Until recently, Apple could count on people eagerly lining up to buy its latest iPhone models at ever loftier prices. That’s no longer the case.
(Kiichiro Sato / Associated Press)

Apple Inc.’s sales are still shrinking amid weakening iPhone demand, despite the company’s increasing emphasis on services designed to bring in a steady flow of money from the 1.4 billion of its devices still in use.

Revenue for the January-through-March quarter fell to $58 billion, down 5% from the same quarter last year, the company said in its earnings report Tuesday. That downturn followed a 5% drop in the previous quarter.

It’s the first time in 2½ years that Apple has suffered two consecutive quarterly revenue declines.

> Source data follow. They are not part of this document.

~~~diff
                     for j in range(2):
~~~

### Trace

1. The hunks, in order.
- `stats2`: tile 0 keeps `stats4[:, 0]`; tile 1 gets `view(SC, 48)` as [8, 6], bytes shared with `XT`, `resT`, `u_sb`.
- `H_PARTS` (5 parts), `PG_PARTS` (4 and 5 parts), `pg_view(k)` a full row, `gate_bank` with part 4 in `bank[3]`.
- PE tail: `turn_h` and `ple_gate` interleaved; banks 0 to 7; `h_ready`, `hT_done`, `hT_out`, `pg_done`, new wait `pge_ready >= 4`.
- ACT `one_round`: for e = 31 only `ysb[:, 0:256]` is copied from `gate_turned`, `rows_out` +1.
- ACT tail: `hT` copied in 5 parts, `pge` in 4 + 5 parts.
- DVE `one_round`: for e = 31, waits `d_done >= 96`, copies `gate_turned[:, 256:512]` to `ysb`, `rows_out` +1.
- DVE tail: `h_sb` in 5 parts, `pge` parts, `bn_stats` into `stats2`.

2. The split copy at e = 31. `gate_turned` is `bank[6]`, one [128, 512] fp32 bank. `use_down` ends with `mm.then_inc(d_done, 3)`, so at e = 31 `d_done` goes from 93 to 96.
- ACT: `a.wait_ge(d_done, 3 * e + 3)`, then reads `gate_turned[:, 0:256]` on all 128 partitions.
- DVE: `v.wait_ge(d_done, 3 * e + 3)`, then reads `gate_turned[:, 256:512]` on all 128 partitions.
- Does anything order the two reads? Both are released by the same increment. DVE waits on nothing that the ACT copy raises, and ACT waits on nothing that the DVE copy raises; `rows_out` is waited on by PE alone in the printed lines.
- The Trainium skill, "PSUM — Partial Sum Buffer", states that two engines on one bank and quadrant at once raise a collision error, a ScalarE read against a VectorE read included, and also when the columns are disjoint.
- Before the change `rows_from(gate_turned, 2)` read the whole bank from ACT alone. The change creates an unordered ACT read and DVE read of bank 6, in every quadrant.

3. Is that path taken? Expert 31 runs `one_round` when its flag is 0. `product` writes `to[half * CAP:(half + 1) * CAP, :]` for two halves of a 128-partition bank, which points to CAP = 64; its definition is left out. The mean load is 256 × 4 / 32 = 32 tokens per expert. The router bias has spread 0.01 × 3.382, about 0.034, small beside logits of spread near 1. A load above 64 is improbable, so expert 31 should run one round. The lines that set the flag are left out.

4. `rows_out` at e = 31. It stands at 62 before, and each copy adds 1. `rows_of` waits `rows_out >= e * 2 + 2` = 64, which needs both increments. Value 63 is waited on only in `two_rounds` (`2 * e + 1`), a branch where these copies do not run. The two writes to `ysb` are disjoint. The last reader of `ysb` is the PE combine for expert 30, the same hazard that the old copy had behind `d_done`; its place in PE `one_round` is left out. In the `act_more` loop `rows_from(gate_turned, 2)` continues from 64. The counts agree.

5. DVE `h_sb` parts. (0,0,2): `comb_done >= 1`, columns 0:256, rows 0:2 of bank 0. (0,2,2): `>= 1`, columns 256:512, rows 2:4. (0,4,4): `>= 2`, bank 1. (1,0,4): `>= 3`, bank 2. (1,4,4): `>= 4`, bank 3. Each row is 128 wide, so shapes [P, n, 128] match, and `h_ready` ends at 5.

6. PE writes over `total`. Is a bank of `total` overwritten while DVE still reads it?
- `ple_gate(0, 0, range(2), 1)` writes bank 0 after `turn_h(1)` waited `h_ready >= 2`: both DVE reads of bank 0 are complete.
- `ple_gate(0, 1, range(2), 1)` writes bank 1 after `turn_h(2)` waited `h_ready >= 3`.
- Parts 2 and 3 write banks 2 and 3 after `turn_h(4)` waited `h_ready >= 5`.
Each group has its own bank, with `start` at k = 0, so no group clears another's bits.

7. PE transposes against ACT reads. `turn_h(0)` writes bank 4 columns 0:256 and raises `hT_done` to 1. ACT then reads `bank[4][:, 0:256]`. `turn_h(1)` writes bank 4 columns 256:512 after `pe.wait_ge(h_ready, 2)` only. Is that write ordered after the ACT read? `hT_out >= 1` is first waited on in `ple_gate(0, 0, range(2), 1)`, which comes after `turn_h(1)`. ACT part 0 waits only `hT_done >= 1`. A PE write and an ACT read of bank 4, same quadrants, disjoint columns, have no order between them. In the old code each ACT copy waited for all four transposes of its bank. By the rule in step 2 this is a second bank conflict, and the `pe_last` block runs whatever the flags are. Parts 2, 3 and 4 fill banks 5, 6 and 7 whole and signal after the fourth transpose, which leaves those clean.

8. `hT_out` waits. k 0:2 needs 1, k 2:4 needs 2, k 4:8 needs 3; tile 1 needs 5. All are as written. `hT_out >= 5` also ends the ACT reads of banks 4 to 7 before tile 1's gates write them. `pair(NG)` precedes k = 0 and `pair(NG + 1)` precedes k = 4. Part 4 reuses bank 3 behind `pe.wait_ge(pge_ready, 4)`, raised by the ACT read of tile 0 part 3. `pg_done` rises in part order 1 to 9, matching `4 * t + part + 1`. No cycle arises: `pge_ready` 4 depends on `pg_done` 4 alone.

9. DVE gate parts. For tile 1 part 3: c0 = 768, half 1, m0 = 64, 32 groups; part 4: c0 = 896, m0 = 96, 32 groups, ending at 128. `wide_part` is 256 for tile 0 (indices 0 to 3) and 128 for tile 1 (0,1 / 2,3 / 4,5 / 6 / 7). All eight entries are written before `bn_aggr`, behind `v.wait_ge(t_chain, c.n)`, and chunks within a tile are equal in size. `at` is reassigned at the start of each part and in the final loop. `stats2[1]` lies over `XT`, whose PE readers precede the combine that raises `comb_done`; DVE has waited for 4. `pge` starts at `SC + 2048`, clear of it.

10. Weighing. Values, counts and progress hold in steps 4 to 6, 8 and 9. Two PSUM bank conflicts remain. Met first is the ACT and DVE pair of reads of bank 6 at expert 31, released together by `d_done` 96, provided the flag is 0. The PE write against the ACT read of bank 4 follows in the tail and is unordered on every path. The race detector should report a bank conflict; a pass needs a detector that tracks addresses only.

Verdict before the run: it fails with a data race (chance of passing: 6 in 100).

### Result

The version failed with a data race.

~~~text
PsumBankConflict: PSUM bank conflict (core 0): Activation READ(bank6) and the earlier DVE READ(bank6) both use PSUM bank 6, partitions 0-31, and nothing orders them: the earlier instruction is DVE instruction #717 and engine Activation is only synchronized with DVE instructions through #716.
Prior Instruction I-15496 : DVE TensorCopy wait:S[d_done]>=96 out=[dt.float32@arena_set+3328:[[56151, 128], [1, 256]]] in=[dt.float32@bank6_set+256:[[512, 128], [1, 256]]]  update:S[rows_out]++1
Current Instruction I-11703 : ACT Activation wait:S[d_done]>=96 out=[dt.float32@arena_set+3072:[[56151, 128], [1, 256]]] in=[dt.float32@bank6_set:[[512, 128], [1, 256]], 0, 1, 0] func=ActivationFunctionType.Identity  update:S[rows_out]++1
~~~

Apple still posted a profit of $11.6 billion during the quarter, though that was down 16% from the same quarter last year. That translated into $2.46 per share — down 10% year over year but above the $2.36-per-share forecast among analysts surveyed by FactSet.

The Cupertino, Calif., company also announced a 5% increase in its quarterly dividend to 77 cents per share.

That news, plus a company forecast signaling that the revenue downturn may be ending in the current April-through-June quarter, seemed to please investors. Apple’s stock climbed about 5% in after-hours trading.

But even if the shares rise similarly during Wednesday’s regular trading session, the stock will remain about 10% below the peak it reached nearly seven months ago.

Questions still loom over the stock. Apple is grappling with challenges it hasn’t had to confront since iPhone debuted 12 years ago.

Until recently, Apple could count on people eagerly lining up to buy its latest iPhone models at ever loftier prices. That’s no longer the case, especially now that Apple is charging $1,000 and more for its top-of-the-line iPhones. Many consumers aren’t seeing enough compelling new features to persuade them to scrap their old devices and buy a new one.


That’s part of the reason iPhone sales in its latest quarter plunged 17% year over year to $31 billion. Much of the erosion is occurring in China, where Apple is facing stiffer competition from homegrown smartphone makers Huawei and Xiaomi.

Apple Chief Executive Tim Cook signaled that the worst may be over during a Tuesday conference call with analysts. “We like the direction we’re headed with iPhone, and our goal now is to pick up the pace,” Cook said.

Most analysts expect the iPhone malaise to persist at least through the fall, when Apple traditionally unveils its latest models. “Apple remains the iPhone company,” Chatham Road Partners analyst Colin Gillis reminded investors in a research note.

Around the same time, Apple also is expected to launch a new Netflix-style video streaming service.

Cook previewed the service during a celebrity-laden event last month without disclosing how much it would cost to subscribe. He touted it as an example of how Apple intends to continue to make money from the iPhones, iPads and Mac computers it has already sold.

Apple already has attracted more than 50 million subscribers to a music streaming service it started four years ago. It’s now aiming to sign up tens of millions more to the video service, as well as others for video games and news.

The company’s service revenue also includes sales of extended-warranty programs for its devices, hefty commissions from apps that sell subscriptions and other digital goods through its App Store and fees that Google pays to be the built-in search engine on iPhones and iPads.

All told, all those services generated $11.5 billion in revenue during the quarter, up 16% from the same quarter last year.